Beauty's downfall 2003-06-04 4:31 p.m.


It's a beautiful day.

I woke up unable to function as a human might... I made it to the shower and I was so dizzy I leaned the whole way through... my head spinning whirlwind... the yellow happy faces on my towel nearly making me puke.

I sat on Blair's side naked and debating if I could fight, if only for today... could I do it? I couldn't.

The worst... I can't tell you what I am sick with. I just don't work. I can't bend 90 degrees at my waist... I can't put one foot in front of the other without tipping over. I am sloth in a girl's skin...
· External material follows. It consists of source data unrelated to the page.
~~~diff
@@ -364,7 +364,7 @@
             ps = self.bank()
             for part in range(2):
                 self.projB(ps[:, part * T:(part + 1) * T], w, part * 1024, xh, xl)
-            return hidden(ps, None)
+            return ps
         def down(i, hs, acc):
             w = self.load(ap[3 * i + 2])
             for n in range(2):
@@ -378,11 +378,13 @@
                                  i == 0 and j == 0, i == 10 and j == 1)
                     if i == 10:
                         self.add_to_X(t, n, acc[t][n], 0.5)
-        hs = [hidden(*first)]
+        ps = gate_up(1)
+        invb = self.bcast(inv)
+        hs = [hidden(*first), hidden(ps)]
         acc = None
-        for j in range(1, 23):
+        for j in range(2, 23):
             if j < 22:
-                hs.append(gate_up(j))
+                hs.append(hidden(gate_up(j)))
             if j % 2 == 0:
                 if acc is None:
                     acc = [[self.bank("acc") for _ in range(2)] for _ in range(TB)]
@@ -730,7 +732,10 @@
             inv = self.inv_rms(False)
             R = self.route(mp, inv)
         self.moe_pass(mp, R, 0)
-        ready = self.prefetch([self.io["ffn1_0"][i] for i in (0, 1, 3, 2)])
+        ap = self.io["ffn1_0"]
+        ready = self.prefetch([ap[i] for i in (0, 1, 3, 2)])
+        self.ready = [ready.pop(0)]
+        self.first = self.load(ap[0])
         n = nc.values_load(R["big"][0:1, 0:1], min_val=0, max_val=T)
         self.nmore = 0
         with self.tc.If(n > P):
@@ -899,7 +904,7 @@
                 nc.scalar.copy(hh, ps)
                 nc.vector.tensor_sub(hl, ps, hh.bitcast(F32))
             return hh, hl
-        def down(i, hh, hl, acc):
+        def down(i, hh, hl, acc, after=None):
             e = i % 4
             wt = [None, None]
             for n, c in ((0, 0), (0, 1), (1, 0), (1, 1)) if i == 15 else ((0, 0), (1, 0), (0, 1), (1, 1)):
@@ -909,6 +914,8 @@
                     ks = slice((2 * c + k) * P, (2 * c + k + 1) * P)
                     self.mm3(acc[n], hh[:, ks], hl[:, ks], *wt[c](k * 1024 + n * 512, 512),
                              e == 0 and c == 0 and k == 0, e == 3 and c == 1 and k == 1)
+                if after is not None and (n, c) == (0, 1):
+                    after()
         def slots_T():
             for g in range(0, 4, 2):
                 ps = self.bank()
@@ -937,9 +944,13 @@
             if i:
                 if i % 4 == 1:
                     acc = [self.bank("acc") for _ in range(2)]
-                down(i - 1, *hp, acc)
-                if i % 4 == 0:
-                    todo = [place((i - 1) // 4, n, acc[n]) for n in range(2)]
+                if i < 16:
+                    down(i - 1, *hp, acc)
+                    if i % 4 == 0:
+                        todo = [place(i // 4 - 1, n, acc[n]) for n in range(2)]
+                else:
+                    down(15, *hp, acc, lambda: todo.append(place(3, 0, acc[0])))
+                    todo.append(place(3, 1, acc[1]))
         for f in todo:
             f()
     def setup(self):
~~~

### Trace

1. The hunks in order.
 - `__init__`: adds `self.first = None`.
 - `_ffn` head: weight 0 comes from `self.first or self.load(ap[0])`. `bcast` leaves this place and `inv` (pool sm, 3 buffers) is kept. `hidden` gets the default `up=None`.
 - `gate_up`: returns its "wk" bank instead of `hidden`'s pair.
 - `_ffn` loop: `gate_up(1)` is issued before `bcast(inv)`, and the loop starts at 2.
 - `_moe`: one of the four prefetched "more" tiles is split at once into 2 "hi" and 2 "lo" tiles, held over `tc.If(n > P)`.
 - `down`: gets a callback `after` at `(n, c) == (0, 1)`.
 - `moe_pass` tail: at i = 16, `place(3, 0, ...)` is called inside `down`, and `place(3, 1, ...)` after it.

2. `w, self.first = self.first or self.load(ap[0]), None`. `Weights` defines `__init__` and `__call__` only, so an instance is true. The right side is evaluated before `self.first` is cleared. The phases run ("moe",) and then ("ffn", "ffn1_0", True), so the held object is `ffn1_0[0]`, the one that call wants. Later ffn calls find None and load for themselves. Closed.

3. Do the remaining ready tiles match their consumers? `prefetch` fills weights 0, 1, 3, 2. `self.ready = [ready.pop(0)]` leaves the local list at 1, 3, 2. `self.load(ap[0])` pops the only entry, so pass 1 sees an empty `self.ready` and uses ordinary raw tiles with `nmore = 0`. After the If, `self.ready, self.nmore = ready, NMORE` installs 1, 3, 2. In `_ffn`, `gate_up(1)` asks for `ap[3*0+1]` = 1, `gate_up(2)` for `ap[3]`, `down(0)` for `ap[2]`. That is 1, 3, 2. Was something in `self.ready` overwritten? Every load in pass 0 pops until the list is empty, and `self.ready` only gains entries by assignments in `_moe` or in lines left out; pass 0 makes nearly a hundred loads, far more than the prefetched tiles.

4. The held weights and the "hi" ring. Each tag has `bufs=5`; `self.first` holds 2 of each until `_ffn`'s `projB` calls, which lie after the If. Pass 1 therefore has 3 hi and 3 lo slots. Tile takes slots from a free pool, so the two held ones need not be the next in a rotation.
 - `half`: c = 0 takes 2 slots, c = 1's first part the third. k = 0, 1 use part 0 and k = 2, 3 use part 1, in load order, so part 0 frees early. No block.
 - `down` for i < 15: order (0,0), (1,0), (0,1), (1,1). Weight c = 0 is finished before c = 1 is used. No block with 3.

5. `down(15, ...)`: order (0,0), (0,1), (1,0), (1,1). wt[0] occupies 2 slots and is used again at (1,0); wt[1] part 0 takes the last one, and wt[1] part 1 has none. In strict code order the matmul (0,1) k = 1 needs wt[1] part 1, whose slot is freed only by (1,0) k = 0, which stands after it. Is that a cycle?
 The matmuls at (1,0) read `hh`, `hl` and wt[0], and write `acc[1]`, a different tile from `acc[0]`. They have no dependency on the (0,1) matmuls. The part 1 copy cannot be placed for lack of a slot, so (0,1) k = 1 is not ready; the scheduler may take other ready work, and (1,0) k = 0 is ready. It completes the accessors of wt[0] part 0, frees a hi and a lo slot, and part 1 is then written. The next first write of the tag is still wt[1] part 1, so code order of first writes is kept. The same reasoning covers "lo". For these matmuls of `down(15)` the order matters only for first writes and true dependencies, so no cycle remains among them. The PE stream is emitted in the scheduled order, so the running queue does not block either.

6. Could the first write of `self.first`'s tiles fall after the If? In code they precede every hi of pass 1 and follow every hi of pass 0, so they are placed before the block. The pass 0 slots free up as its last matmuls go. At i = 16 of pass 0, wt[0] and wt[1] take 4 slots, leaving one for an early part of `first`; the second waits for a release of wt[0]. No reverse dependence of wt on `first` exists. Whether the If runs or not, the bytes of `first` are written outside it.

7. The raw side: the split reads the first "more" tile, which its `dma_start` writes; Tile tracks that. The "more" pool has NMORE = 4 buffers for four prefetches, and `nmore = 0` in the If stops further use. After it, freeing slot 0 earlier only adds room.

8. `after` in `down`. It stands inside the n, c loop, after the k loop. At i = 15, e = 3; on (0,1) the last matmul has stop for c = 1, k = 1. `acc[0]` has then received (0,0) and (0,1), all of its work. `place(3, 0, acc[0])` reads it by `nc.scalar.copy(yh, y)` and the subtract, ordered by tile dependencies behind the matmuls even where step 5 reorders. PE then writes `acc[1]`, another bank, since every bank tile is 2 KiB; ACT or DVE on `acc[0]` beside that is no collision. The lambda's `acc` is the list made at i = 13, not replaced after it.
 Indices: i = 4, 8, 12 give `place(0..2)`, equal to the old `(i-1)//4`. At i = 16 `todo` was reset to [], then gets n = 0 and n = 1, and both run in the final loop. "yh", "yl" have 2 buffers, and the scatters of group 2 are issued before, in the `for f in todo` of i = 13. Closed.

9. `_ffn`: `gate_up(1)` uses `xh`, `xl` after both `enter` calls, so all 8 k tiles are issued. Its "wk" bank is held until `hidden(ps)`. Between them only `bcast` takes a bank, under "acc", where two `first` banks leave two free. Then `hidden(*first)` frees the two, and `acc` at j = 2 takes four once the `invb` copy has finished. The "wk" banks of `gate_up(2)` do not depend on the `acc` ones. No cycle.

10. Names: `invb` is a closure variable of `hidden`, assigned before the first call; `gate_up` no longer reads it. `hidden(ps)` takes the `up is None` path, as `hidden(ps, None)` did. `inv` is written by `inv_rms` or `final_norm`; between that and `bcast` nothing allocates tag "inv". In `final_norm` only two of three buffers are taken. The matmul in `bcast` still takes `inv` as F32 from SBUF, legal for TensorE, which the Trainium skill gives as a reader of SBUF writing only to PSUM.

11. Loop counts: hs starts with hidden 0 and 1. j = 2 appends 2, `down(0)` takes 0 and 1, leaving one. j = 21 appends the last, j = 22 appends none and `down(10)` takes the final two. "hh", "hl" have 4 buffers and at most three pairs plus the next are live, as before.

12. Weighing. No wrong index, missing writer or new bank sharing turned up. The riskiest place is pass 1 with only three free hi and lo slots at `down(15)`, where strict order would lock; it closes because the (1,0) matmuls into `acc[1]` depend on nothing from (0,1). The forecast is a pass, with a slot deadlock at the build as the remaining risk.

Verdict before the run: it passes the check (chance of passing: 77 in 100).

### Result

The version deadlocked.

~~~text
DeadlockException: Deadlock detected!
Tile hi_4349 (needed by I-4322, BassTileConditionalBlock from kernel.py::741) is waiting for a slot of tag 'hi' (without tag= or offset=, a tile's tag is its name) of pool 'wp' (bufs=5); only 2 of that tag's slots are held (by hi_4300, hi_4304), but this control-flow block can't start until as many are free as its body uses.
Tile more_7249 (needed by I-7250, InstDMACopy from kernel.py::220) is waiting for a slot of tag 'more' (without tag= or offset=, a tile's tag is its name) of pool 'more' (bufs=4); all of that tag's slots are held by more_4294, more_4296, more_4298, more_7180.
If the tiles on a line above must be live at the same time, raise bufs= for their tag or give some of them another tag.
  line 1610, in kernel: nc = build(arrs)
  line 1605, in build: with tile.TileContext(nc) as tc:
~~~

I am noticing that every voluntary function is work lately. It's difficult to live that way, with my mind CONSTANTLY needing to give direction. Even now I find I need to tell my fingers exactly where to tap or they'll tap any which way they please. It's unnatural for me, and maybe unexplanable.... but hardest is that I find myself giving up... being tired. I can't fight fairly so why fight at all?

I am sure I have plently of reasons and I am sure that if I haven't someone will lay a hundred down for me, but no reason in this world seems solid enough to convince me.

My head aches like a derailed train spilling chemical inside my brain. Fuses burning.... a light show not to miss I am sure, but I wish I could.

Haven't I done enough for this to be the end?